* **EXERCISE BRIEF**: Repeat each line of the data exactly as written.

Saved data entries:
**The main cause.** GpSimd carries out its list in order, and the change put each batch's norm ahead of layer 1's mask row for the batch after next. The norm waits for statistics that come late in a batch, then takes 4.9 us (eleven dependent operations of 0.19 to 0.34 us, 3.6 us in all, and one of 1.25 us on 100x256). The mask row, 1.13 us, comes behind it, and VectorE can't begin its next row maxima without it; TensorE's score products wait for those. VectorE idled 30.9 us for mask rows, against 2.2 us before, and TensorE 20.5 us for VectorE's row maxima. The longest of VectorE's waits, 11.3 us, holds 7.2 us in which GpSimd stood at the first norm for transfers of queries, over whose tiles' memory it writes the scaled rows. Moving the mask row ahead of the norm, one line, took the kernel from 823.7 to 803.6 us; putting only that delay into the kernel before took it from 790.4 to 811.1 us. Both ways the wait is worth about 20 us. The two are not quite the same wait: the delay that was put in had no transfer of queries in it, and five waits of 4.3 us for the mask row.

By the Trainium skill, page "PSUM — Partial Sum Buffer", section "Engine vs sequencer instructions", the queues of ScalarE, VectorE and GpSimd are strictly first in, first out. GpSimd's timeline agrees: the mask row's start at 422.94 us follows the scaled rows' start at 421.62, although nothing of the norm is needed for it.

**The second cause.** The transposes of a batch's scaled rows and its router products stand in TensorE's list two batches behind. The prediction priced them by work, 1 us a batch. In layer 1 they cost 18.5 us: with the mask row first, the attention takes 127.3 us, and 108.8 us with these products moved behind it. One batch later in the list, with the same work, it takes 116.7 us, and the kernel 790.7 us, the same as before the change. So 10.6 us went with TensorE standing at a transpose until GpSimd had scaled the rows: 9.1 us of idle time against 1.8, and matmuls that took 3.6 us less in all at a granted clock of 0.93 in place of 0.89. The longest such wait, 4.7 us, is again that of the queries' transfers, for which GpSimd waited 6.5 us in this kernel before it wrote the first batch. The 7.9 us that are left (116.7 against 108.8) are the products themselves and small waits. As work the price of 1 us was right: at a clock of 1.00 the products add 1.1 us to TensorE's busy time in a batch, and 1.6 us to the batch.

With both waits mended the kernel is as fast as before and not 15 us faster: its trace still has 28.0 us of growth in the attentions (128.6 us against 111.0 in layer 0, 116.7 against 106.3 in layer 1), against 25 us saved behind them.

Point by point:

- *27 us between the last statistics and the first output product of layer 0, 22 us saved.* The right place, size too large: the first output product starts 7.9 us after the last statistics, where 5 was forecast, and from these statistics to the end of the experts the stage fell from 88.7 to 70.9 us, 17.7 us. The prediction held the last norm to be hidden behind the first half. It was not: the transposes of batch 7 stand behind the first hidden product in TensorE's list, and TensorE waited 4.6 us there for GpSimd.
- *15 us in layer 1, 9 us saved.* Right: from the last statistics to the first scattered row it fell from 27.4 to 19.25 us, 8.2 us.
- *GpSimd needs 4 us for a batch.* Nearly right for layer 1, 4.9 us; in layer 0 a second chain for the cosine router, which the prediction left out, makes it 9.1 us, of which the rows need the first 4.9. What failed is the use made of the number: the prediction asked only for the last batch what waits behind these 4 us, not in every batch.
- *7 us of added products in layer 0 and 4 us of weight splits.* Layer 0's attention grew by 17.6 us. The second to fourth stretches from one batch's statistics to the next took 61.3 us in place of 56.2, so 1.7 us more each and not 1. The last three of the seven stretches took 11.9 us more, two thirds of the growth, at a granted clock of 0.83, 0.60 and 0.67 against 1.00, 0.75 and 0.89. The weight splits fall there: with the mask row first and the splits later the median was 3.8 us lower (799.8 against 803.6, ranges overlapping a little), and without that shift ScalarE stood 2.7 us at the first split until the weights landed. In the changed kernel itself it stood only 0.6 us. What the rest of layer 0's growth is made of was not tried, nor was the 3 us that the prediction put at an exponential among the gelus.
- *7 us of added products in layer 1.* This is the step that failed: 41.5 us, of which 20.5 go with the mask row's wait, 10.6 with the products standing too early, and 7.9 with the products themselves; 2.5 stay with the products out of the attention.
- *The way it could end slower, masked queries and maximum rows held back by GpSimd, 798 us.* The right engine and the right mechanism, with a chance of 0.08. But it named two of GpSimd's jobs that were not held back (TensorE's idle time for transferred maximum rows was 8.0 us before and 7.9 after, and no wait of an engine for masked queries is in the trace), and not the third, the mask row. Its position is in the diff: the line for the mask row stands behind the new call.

* **YOUR SOLUTION**:
**The main cause.** GpSimd carries out its list in order, and the change put each batch's norm ahead of layer 1's mask row for the batch after next. The norm waits for statistics that come late in a batch, then takes 4.9 us (eleven dependent operations of 0.19 to 0.34 us, 3.6 us in all, and one of 1.25 us on 100x256). The mask row, 1.13 us, comes behind it, and VectorE can't begin its next row maxima without it; TensorE's score products wait for those. VectorE idled 30.9 us for mask rows, against 2.2 us before, and TensorE 20.5 us for VectorE's row maxima. The longest of VectorE's waits, 11.3 us, holds 7.2 us in which GpSimd stood at the first norm for transfers of queries, over whose tiles' memory it writes the scaled rows. Moving the mask row ahead of the norm, one line, took the kernel from 823.7 to 803.6 us; putting only that delay into the kernel before took it from 790.4 to 811.1 us. Both ways the wait is worth about 20 us. The two are not quite the same wait: the delay that was put in had no transfer of queries in it, and five waits of 4.3 us for the mask row.

By the Trainium skill, page "PSUM — Partial Sum Buffer", section "Engine vs sequencer instructions", the queues of ScalarE, VectorE and GpSimd are strictly first in, first out. GpSimd's timeline agrees: the mask row's start at 422.94 us follows the scaled rows' start at 421.62, although nothing of the norm is needed for it.

**The second cause.** The transposes of a batch's scaled rows and its router products stand in TensorE's list two batches behind. The prediction priced them by work, 1 us a batch. In layer 1 they cost 18.5 us: with the mask row first, the attention takes 127.3 us, and 108.8 us with these products moved behind it. One batch later in the list, with the same work, it takes 116.7 us, and the kernel 790.7 us, the same as before the change. So 10.6 us went with TensorE standing at a transpose until GpSimd had scaled the rows: 9.1 us of idle time against 1.8, and matmuls that took 3.6 us less in all at a granted clock of 0.93 in place of 0.89. The longest such wait, 4.7 us, is again that of the queries' transfers, for which GpSimd waited 6.5 us in this kernel before it wrote the first batch. The 7.9 us that are left (116.7 against 108.8) are the products themselves and small waits. As work the price of 1 us was right: at a clock of 1.00 the products add 1.1 us to TensorE's busy time in a batch, and 1.6 us to the batch.

With both waits mended the kernel is as fast as before and not 15 us faster: its trace still has 28.0 us of growth in the attentions (128.6 us against 111.0 in layer 0, 116.7 against 106.3 in layer 1), against 25 us saved behind them.

Point by point:

- *27 us between the last statistics and the first output product of layer 0, 22 us saved.* The right place, size too large: the first output product starts 7.9 us after the last statistics, where 5 was forecast, and from these statistics to the end of the experts the stage fell from 88.7 to 70.9 us, 17.7 us. The prediction held the last norm to be hidden behind the first half. It was not: the transposes of batch 7 stand behind the first hidden product in TensorE's list, and TensorE waited 4.6 us there for GpSimd.
- *15 us in layer 1, 9 us saved.* Right: from the last statistics to the first scattered row it fell from 27.4 to 19.25 us, 8.2 us.
- *GpSimd needs 4 us for a batch.* Nearly right for layer 1, 4.9 us; in layer 0 a second chain for the cosine router, which the prediction left out, makes it 9.1 us, of which the rows need the first 4.9. What failed is the use made of the number: the prediction asked only for the last batch what waits behind these 4 us, not in every batch.
- *7 us of added products in layer 0 and 4 us of weight splits.* Layer 0's attention grew by 17.6 us. The second to fourth stretches from one batch's statistics to the next took 61.3 us in place of 56.2, so 1.7 us more each and not 1. The last three of the seven stretches took 11.9 us more, two thirds of the growth, at a granted clock of 0.83, 0.60 and 0.67 against 1.00, 0.75 and 0.89. The weight splits fall there: with the mask row first and the splits later the median was 3.8 us lower (799.8 against 803.6, ranges overlapping a little), and without that shift ScalarE stood 2.7 us at the first split until the weights landed. In the changed kernel itself it stood only 0.6 us. What the rest of layer 0's growth is made of was not tried, nor was the 3 us that the prediction put at an exponential among the gelus.
- *7 us of added products in layer 1.* This is the step that failed: 41.5 us, of which 20.5 go with the mask row's wait, 10.6 with the products standing too early, and 7.9 with the products themselves; 2.5 stay with the products out of the attention.
- *The way it could end slower, masked queries and maximum rows held back by GpSimd, 798 us.* The right engine and the right mechanism, with a chance of 0.08. But it named two of GpSimd's jobs that were not held back (TensorE's idle time for transferred maximum rows was 8.0 us before and 7.9 after, and no wait of an engine for masked queries is in the trace), and not the third, the mask row. Its position is in the diff: the line for the mask row stands behind the new call.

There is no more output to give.